Companies caught in the crossfire of China-U.S. trade frictions are facing the harsh reality to rethink their supply chains, but it is not easy to adjust and shift the supply chains away from China, the U.S. National Retail Federation has said.
“Tariffs are taxes that raise costs for businesses and consumers,” Bethany Aronhalt, spokeswoman for the National Retail Federation, the world’s largest retail trade association, told Xinhua in an interview.
“For retailers, tariffs are very disruptive to complex global supply chains. Right now, retailers are assessing their supply chains to determine possible alternative sources,” she said.

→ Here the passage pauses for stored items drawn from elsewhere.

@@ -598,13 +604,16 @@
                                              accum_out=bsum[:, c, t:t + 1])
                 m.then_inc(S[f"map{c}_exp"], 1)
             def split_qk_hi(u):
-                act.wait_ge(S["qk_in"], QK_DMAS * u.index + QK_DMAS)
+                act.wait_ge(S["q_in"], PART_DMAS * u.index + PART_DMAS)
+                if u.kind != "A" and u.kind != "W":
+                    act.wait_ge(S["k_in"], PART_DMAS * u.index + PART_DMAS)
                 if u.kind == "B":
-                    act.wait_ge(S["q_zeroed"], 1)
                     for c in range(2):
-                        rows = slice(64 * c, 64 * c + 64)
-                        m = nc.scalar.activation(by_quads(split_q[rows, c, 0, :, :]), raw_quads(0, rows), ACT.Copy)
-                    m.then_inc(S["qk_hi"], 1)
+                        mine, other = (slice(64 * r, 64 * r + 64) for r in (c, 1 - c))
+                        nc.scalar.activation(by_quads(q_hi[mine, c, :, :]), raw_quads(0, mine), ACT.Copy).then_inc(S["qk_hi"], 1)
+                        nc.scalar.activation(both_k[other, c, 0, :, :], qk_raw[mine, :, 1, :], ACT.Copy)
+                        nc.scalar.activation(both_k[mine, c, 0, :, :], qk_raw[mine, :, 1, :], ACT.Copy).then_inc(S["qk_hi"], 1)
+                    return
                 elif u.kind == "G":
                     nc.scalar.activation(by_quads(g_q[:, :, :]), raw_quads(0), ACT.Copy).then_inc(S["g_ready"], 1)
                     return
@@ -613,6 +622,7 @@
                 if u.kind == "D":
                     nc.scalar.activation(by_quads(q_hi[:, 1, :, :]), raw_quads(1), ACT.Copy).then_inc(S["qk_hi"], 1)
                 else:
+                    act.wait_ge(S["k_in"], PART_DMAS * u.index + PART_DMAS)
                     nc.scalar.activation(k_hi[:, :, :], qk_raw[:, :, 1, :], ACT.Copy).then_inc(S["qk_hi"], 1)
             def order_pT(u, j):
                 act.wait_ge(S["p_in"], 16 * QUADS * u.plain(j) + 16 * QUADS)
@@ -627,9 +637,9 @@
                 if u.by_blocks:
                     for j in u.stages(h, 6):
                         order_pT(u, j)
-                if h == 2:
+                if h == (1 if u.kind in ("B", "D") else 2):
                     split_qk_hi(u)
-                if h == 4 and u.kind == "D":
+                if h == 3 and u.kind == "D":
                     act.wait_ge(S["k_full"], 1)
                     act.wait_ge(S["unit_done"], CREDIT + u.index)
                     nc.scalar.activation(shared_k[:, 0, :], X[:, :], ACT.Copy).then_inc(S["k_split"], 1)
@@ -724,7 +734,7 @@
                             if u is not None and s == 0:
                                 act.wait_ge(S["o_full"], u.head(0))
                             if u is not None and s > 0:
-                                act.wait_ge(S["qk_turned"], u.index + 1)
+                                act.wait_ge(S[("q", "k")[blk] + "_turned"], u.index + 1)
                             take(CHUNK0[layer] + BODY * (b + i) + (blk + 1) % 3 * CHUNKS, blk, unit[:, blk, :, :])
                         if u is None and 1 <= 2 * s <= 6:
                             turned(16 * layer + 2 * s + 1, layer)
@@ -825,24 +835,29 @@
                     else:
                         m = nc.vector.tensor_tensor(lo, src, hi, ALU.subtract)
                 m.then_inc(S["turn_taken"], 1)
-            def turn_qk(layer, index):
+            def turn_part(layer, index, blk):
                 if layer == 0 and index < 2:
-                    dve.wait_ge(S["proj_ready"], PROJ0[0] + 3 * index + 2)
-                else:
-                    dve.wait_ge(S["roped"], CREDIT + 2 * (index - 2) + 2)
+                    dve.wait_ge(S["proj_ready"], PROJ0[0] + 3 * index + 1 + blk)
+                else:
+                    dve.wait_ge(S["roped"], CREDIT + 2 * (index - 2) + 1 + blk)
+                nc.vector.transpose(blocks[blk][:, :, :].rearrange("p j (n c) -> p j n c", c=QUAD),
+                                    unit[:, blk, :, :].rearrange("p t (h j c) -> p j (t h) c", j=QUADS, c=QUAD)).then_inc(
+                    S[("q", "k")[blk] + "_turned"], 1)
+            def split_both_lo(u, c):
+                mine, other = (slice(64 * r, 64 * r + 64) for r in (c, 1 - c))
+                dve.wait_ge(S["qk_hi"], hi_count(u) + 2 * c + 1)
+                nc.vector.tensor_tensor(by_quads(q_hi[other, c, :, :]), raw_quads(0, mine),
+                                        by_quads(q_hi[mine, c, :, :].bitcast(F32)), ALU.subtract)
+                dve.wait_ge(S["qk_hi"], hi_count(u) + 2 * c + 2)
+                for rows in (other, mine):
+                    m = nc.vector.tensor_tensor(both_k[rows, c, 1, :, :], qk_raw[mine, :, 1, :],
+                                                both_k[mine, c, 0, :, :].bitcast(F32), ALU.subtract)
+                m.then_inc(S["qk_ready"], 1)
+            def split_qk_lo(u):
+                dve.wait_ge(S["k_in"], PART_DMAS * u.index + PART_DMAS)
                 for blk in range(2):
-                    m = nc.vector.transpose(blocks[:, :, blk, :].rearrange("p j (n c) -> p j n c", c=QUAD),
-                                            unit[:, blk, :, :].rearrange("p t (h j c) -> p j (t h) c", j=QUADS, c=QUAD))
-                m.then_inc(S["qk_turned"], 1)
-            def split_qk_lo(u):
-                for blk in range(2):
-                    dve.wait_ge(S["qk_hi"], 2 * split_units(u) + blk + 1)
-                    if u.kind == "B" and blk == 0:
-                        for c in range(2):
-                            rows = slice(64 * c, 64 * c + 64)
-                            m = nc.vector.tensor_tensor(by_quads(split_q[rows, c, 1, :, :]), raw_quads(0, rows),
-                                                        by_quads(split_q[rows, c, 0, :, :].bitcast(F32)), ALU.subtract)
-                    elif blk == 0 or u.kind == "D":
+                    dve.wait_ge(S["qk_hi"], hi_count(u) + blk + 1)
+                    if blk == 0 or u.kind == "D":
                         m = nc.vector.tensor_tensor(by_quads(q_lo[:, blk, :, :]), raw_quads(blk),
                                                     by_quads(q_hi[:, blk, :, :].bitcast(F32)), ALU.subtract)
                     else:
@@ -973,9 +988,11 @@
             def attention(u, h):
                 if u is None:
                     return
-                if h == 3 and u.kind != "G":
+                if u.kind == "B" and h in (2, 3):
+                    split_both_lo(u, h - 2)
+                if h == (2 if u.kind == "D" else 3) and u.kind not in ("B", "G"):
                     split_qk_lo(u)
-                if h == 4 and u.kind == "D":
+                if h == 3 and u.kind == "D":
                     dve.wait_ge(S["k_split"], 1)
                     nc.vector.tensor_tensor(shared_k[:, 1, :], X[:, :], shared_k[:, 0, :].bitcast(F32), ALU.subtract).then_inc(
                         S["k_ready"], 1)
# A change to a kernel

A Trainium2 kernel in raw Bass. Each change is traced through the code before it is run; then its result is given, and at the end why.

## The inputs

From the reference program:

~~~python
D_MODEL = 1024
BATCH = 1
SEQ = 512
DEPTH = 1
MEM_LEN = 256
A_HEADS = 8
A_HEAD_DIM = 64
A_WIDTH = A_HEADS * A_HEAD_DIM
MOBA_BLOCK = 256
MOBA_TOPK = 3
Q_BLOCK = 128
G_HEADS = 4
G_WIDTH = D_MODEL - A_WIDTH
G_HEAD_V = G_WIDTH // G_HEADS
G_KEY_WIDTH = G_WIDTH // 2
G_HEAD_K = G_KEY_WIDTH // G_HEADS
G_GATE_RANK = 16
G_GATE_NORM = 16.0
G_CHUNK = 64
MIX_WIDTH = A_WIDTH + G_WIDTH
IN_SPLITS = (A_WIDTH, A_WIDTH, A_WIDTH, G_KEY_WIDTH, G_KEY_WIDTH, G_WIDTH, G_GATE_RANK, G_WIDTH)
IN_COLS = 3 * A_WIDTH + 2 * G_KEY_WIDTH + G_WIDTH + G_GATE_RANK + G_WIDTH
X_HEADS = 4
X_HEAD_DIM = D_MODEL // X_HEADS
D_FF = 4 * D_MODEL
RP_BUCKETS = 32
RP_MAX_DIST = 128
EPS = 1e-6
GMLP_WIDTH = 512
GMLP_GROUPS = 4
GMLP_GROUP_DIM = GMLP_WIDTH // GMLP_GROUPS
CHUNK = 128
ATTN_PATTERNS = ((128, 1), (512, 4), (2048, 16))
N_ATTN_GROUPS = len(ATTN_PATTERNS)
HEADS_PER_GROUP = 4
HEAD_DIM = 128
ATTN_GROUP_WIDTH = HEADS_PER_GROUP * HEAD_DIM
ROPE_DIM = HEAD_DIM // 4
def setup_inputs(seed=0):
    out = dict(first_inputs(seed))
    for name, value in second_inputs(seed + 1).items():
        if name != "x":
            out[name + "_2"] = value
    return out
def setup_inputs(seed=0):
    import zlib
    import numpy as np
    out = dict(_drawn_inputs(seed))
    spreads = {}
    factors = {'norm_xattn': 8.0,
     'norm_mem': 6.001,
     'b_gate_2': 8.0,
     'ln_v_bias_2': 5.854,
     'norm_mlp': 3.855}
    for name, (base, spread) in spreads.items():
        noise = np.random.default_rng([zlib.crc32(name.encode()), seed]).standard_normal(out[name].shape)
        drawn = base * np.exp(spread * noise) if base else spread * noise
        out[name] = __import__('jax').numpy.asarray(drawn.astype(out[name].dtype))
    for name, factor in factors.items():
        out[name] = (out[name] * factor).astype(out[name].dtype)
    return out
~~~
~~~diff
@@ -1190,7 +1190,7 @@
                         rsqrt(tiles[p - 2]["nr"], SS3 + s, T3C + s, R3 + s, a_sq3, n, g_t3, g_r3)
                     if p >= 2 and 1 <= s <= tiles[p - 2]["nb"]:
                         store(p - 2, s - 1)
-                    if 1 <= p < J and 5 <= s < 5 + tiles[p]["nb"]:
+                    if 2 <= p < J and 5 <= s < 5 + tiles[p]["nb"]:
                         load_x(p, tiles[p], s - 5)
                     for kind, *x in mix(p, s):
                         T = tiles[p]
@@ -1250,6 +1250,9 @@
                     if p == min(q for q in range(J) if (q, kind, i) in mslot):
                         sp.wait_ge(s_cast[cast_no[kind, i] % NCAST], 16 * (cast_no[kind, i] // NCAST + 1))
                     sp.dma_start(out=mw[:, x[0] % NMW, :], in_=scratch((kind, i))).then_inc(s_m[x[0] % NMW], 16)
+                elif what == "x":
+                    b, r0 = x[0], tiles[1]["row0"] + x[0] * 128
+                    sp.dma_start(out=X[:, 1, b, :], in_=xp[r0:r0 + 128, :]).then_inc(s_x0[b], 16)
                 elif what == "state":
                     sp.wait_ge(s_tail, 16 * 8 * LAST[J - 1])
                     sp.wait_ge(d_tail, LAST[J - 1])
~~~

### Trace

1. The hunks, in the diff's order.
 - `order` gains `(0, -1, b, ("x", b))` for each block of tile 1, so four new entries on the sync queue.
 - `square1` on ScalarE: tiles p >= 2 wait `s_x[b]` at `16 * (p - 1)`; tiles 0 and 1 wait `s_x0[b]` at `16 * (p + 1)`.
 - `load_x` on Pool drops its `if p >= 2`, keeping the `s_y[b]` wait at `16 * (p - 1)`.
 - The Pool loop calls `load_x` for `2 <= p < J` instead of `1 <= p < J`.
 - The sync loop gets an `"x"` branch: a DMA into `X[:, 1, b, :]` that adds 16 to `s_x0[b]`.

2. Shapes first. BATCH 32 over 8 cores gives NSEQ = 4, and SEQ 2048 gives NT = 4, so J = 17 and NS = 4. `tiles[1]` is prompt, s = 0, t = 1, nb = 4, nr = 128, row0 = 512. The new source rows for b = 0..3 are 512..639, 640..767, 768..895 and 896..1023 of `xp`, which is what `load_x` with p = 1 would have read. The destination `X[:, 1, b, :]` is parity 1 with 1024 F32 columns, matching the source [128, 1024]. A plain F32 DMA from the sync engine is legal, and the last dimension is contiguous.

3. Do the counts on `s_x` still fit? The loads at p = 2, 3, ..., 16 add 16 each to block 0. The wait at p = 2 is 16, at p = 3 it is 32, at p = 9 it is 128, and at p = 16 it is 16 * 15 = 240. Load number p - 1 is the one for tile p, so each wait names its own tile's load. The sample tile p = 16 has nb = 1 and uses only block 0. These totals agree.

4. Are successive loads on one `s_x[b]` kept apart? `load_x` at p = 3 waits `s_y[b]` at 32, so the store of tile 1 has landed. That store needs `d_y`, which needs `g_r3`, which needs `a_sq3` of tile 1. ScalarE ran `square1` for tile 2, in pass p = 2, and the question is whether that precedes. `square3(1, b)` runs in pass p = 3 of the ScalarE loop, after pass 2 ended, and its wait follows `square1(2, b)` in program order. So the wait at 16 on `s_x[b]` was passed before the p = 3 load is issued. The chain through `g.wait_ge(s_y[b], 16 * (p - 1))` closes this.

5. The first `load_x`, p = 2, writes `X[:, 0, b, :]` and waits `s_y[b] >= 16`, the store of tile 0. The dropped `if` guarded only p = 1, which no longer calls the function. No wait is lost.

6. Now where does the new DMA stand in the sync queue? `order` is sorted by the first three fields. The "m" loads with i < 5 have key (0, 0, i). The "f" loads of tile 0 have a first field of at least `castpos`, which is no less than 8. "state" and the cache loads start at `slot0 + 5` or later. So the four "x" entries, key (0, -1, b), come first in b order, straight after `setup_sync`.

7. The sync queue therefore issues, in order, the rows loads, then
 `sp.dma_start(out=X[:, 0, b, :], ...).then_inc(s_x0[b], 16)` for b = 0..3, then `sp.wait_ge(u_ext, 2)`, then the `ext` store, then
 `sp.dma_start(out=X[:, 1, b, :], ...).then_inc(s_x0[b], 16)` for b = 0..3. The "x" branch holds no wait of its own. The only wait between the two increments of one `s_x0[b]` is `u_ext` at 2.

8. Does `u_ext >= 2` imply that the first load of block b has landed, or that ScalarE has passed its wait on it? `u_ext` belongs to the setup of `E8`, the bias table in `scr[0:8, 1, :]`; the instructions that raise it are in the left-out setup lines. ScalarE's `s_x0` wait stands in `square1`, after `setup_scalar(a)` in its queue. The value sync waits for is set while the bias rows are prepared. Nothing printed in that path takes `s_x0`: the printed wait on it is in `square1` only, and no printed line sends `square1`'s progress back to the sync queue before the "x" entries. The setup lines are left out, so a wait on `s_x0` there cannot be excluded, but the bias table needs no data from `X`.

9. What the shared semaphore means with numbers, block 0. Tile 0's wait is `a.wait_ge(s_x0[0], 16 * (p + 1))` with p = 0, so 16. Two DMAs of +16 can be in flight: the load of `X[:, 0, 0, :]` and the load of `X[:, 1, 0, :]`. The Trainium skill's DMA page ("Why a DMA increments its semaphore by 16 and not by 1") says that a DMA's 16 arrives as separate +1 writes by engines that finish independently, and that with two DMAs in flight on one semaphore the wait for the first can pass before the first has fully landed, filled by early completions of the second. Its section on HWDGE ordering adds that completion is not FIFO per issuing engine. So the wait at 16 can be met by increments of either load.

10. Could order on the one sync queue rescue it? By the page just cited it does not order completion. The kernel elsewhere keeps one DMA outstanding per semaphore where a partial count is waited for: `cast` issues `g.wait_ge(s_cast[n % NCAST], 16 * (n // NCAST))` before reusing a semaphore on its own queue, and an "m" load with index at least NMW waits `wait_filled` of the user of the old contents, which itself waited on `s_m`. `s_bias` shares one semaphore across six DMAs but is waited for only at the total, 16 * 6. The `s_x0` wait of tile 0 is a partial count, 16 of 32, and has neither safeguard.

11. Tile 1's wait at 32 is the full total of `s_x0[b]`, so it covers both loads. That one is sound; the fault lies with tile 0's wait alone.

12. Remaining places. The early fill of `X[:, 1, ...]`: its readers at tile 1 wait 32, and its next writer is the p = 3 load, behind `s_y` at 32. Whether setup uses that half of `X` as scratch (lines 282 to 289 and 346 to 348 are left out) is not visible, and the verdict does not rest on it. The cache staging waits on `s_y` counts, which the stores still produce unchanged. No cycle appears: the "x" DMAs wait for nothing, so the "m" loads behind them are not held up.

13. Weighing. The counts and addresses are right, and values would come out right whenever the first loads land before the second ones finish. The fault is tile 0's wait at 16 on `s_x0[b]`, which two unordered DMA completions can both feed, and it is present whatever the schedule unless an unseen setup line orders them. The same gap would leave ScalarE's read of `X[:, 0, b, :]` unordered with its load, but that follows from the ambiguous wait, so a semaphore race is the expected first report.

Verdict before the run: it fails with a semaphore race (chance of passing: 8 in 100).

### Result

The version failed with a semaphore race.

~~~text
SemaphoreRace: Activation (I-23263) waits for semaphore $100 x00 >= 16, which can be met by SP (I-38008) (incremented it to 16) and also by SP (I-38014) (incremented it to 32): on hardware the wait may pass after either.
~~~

However, “for many products subject to tariffs, China is the sole source of U.S. imports. No alternative sources exist,” she said.
The United States delivered a sharp escalation in the trade frictions with China in September with imposition of additional tariffs on Chinese goods worth 200 billion U.S. dollars. Those tariffs took effect on Sept. 24, starting at 10 percent and going to climb to 25 percent from Jan. 1 unless the two countries reach a deal.
The new wave of tariffs came on top of the 50 billion dollars worth of Chinese goods taxed earlier this year, meaning that nearly half of all Chinese imports into the United States face levies. China was forced to announce retaliatory tariffs on U.S. products.